# WHAT YOU ARE ASKED TO DO
Go through the material below and return each line with the string "inputs" in it.

# SUPPLIED RECORDS
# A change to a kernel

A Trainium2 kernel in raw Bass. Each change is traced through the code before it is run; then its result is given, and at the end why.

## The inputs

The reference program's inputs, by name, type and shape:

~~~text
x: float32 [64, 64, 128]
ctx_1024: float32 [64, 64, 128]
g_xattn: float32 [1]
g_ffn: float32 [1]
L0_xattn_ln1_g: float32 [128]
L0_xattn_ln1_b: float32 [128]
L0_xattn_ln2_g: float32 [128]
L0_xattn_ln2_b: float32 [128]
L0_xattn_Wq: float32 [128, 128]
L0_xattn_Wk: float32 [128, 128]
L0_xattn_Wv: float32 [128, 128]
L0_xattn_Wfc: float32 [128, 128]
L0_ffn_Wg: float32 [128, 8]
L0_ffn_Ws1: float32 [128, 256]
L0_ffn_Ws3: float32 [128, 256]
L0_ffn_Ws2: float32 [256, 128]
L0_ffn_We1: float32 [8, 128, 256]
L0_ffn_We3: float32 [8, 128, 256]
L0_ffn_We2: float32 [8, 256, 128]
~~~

# SOLUTION FOR THIS PROBLEM
## The inputs
The reference program's inputs, by name, type and shape:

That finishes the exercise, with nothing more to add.